Research Article

Interaction of six candidate genes in essential hypertension

Published: October 20, 2014
Genet. Mol. Res. 13 (4) : 8385-8395 DOI: https://doi.org/10.4238/2014.October.20.14
Cite this Article:
D.C. Hu, X.L. Zhao, J.C. Shao, W. Wang, J. Qian, A.H. Chen, H.Q. Zhang, H. Guo, J. Jiang, H.Y. Li (2014). Interaction of six candidate genes in essential hypertension. Genet. Mol. Res. 13(4): 8385-8395. https://doi.org/10.4238/2014.October.20.14
2,992 views

Abstract

We explored the interaction of 6 candidate genetic mutations in essential hypertension (EH). The mutations AGT M235T, ACE I/D, eNOS Glu298Asp, ET-2 A985G, ANP T2238C, and NPRC A-55C were detected using a genechip microarray in 100 patients with EH and 97 controls from the Han population living in the Yunnan Province of China. Risks of EH were evaluated with respect to a combination of these genotypes. Interactions were analyzed using multifactor dimensionality reduction (MDR). P values were corrected using Bonferroni’s adjustment. Results showed that CC genotype frequencies for NPRC A-55C (0.540) in EH were significantly higher than those in controls (0.237, Pc < 0.01; odds ratio (OR) = 3.777; 95% confidence interval (CI) = 2.050-6.960).
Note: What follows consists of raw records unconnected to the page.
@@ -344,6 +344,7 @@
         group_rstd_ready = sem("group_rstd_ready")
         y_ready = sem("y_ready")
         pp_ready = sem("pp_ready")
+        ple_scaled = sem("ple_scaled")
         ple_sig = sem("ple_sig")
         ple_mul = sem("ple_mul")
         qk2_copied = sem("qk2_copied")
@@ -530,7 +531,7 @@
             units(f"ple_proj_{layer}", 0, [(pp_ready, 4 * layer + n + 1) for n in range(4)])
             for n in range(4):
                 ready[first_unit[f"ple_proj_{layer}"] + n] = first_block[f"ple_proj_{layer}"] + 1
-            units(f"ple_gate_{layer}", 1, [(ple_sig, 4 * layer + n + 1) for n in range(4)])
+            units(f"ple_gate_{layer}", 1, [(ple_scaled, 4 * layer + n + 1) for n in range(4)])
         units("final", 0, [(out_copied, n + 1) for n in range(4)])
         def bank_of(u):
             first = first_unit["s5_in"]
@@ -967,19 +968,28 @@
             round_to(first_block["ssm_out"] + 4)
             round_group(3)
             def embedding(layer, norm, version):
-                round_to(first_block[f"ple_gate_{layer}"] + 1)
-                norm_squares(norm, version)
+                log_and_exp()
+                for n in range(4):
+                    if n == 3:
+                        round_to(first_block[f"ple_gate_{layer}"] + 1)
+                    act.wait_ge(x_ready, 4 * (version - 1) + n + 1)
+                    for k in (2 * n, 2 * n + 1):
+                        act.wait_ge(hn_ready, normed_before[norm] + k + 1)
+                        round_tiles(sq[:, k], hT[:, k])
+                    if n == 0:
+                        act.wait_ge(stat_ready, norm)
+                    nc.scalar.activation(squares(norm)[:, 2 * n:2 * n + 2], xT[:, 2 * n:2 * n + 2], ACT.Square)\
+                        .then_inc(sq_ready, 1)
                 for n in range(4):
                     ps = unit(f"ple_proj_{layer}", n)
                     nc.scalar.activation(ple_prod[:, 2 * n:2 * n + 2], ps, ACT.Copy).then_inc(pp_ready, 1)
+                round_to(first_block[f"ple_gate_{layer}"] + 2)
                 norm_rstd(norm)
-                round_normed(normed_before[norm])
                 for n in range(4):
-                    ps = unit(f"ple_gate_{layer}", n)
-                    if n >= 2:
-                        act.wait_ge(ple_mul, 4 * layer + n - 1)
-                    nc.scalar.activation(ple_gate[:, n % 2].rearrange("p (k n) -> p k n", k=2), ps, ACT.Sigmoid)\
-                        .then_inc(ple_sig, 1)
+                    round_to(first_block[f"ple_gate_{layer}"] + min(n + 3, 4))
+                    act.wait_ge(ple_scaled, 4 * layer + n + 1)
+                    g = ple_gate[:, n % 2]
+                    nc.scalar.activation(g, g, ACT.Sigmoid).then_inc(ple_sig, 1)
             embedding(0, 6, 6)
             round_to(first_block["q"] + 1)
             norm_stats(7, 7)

The OR for NPRC A-55C CC combined with ET-2 A985G GG increased to 4.673 and to 5.529 when the MT genotype of AGT M235T, the EE genotype of eNOS Glu298Asp, the GG genotype of ET-2 A985G, and the CC genotype of NPRC A-55C were combined. MDR showed that ET-2/NPRC is the best model (OR = 4.002; 95%CI = 2.1597-7.4159). The CC genotype for NPRC A-55C and the G allele for ET-2 A985G were associated with susceptibility to EH. Although the contributions of the candidate genes differ, they may have cooperative effects on conferring risk for EH. Moreover, potential gene-gene interactions were found between ET-2 A985G and NPRC A-55C in EH.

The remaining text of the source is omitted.